Question

How do I find the equation for this curve in its final position? The graph of \[y=\sin x\] is shifted a distance of \[\dfrac{\pi }{4}\] to the right, reflected in the X-axis, then translated one unit upward.

Answer 1

Hint: We have with us the equation \[y=\sin x\]. We will go step wise here. Firstly, we have our position shifted towards the right by a distance of \[\dfrac{\pi }{4}\], that means we will have the graph with the equation as \[y=\sin \left( x-\dfrac{\pi }{4} \right)\]. Now, it is reflected in the X-axis, that is, now the graph gets shifted to the negative Y-axis direction. Now, when we translate one unit upward, we will add positive 1 to the equation we get. Hence, we will have the equation for the given curve.

Complete step by step answer:
According to the question given to us, we are given an equation of the graph which is, \[y=\sin x\].
Now, we are given certain statements which we have to write in the equation form.
Firstly, we have the equation of the line as,
\[y=\sin x\]-----(1)
Now, the question says that we have shifted the equation to the right by a distance of \[\dfrac{\pi }{4}\]. So, we will subtract x by that many factor, that is, we will have,
\[y=\sin \left( x-\dfrac{\pi }{4} \right)\]-----(2)
Next, we have reflected the given function in the X-axis, so we get the function in the negative Y-axis and so we will multiply the function by -1, and we get the function as,
\[y=-\sin \left( x-\dfrac{\pi }{4} \right)\]----(3)
Next, we have to translate one step or one unit upwards, so we get the function as,
\[y=-\sin \left( x-\dfrac{\pi }{4} \right)+1\]
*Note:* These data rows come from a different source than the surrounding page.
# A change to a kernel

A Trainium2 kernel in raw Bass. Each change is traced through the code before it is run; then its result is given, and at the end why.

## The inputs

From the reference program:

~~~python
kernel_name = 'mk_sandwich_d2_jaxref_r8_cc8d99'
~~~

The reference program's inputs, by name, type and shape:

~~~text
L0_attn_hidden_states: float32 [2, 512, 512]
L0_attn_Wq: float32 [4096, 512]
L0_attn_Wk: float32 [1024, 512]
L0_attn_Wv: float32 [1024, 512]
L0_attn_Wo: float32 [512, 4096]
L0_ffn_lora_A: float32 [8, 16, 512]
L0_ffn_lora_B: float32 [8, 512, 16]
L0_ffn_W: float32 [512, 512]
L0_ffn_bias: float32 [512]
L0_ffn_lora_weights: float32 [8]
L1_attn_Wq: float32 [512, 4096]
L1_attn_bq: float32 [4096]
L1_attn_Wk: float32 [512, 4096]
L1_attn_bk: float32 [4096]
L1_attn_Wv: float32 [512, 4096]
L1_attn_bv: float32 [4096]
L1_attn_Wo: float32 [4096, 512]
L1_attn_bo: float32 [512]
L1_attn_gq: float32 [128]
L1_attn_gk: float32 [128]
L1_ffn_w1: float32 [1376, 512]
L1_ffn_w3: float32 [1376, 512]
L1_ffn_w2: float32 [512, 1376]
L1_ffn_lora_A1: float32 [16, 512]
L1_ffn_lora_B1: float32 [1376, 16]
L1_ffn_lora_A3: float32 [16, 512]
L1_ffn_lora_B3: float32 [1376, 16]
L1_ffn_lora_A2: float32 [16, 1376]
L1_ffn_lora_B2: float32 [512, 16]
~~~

Therefore, the equation of the curve in the final position is \[y=-\sin \left( x-\dfrac{\pi }{4} \right)+1\].

Note: : In the equation (2), we have moved towards to the right direction yet still we wrote \[x\] as \[x-\dfrac{\pi }{4}\], this is because when we translated the function in the right direction we have already added bits to the \[x\], so in order to plug in a 0, we will naturally have to subtract the bits that we had added.